如何使用Python中的Amara库针对XSD架构验证xml文件？

Question

High bounty for the following Q:

Hello, Here is what I tried on Ubuntu 9.10 using Python 2.6, Amara2 (by the way, test.xsd was created using xml2xsd tool):

g@spot:~$ cat test.xml; echo =====o=====; cat test.xsd; echo ==== 
o=====; cat test.py; echo =====o=====; ./test.py; echo =====o===== 
<?xml version="1.0" encoding="utf-8"?>==; ./test.py` > 
test.txttest.xsd; echo === 
<test>abcde</test> 
=====o===== 
<?xml version="1.0" encoding="UTF-8"?> 
<xs:schema xmlns:xs="http://www.w3.org/2001/XMLSchema" 
elementFormDefault="qualified"> 
  <xs:element name="test" type="xs:NCName"/> 
</xs:schema> 
=====o===== 
#!/usr/bin/python2.6 
# I wish to validate an xml file against an external XSD schema. 
from amara import bindery, parse 
source = 'test.xml' 
schema = 'test.xsd' 
#help(bindery.parse) 
#doc = bindery.parse(source, uri=schema, validate=True) # These 2 seem 
to fail in the same way. 
doc = parse(source, uri=schema, validate=True) # So, what is the 
difference anyway? 
# 
=====o===== 
Traceback (most recent call last): 
  File "./test.py", line 14, in <module> 
    doc = parse(source, uri=schema, validate=True) 
  File "/usr/local/lib/python2.6/dist-packages/Amara-2.0a4-py2.6-linux- 
x86_64.egg/amara/tree.py", line 50, in parse 
    return _parse(inputsource(obj, uri), flags, 
entity_factory=entity_factory) 
amara.ReaderError: In file:///home/g/test.xml, line 2, column 0: 
Missing document type declaration 
g@spot:~$ 
=====o===== 

So, why am I seeing this error?
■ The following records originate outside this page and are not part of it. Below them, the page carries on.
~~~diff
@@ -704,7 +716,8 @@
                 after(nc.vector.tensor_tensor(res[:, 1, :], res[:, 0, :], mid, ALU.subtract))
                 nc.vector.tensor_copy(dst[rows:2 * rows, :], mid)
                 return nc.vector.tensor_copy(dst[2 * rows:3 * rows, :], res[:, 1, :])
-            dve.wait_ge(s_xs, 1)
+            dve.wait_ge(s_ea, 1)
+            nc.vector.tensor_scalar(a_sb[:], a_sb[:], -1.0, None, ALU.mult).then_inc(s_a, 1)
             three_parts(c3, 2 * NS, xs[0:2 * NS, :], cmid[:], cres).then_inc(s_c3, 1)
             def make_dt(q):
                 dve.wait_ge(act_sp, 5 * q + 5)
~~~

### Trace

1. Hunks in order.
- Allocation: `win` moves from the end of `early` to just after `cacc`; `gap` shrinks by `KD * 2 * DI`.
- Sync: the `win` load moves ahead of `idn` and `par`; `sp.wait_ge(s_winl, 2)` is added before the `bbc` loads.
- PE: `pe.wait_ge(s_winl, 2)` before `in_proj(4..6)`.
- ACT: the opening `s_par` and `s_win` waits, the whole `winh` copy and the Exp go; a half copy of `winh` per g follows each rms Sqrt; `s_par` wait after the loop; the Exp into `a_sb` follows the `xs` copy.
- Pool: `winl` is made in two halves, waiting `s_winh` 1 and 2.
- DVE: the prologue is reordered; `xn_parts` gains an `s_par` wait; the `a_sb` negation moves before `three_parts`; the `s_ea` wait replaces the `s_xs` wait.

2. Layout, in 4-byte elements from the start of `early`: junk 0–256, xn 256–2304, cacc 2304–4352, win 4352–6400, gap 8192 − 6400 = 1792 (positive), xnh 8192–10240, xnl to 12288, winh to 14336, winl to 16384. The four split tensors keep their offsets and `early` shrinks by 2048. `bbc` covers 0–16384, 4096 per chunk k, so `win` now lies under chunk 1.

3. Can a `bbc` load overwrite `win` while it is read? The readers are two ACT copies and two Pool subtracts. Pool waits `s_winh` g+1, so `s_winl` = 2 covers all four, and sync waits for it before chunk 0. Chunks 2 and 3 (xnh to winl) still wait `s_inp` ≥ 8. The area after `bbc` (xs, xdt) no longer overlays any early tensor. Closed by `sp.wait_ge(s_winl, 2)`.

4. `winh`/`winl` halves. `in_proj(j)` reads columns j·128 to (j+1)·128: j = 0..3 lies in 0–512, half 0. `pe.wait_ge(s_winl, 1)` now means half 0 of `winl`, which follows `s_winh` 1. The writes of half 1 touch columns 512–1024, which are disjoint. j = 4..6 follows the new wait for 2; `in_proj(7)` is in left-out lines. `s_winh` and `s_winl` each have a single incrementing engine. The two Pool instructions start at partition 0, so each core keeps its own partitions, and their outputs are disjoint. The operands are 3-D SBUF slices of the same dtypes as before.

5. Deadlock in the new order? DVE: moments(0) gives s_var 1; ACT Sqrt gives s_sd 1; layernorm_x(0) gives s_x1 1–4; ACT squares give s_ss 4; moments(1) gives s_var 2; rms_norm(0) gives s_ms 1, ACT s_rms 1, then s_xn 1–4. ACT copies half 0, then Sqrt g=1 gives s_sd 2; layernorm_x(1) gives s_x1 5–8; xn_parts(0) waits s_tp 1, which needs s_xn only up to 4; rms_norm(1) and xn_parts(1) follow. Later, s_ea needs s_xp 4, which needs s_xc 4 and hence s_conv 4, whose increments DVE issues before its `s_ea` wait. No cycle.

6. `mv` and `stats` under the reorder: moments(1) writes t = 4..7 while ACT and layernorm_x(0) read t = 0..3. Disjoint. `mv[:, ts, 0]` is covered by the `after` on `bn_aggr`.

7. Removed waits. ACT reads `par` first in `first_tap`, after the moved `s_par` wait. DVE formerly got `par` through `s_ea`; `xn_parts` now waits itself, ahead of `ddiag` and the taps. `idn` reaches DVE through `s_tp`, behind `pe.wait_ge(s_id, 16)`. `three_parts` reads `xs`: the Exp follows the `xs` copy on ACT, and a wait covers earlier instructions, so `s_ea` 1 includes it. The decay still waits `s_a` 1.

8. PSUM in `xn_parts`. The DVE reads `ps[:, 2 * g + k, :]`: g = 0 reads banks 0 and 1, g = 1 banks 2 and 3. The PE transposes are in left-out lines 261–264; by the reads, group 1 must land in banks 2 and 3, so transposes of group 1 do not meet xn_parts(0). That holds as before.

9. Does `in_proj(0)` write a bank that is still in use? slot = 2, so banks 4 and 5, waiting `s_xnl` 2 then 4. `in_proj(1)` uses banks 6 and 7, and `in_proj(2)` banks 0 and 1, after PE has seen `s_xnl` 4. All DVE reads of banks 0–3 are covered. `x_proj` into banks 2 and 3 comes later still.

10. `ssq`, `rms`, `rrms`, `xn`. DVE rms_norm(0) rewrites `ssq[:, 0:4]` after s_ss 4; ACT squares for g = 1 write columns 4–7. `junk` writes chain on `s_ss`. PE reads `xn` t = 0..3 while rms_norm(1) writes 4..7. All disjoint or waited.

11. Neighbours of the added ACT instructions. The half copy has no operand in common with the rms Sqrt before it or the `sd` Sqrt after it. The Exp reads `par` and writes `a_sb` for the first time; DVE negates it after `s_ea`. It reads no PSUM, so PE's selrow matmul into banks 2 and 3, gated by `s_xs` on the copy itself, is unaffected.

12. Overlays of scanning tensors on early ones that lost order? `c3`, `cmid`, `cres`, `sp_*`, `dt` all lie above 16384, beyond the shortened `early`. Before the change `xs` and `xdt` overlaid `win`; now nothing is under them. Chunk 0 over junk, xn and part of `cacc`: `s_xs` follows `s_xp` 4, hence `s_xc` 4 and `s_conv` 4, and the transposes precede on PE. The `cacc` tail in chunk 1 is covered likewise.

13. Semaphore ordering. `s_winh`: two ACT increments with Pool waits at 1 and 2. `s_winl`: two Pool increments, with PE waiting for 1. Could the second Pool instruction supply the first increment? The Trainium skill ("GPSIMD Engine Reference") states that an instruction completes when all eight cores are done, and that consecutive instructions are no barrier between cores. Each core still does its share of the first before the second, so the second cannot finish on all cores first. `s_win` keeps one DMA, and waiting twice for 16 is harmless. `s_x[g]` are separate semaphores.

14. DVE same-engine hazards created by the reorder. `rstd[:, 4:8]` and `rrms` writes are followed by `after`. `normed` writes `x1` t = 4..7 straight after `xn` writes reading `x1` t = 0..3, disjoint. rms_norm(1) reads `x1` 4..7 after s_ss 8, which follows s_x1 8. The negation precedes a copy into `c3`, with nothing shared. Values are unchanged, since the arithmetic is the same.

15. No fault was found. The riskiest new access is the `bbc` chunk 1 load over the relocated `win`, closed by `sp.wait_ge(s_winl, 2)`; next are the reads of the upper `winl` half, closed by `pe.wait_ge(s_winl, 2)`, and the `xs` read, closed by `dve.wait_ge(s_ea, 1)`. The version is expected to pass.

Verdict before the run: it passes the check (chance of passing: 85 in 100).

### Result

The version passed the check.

Is this functionality not supported? How can I validate an XML file against an XSD while having the flexibility to point to any XSD file? Thanks, and let me know if you have questions.

Answer 1

If you're open to using another library besides amara, try lxml . It supports what you're trying to do pretty easily:

from lxml import etree

source_file = 'test.xml'
schema_file = 'test.xsd'

with open(schema_file) as f_schema:

    schema_doc = etree.parse(f_schema)
    schema = etree.XMLSchema(schema_doc)
    parser = etree.XMLParser(schema = schema)

    with open(source_file) as f_source:
        try:
            doc = etree.parse(f_source, parser)
        except etree.XMLSyntaxError as e:
            # this exception is thrown on schema validation error
            print e

Answer 2

I'll recommend you to use noNamespaceSchemaLocation attribute to bind the XML file to the XSD schema. Then your XML file test.xml will be

<?xml version="1.0" encoding="utf-8"?>
<test xmlns:xsi="http://www.w3.org/2001/XMLSchema-instance"
      xsi:noNamespaceSchemaLocation="test.xsd">abcde</test>

where the file test.xsd

<?xml version="1.0" encoding="utf-8"?>
<xs:schema xmlns:xs="http://www.w3.org/2001/XMLSchema"
           elementFormDefault="qualified">
    <xs:element name="test" type="xs:NCName"/>
</xs:schema>

should be placed in the same directory as the test.xsd. It is general technique to reference the XML schema from the XML file and it should work in Python.

The advantage is that you don't need to know the schema file for every XML file . It will be automatically found during parsing ( etree.parse ) of the XML file.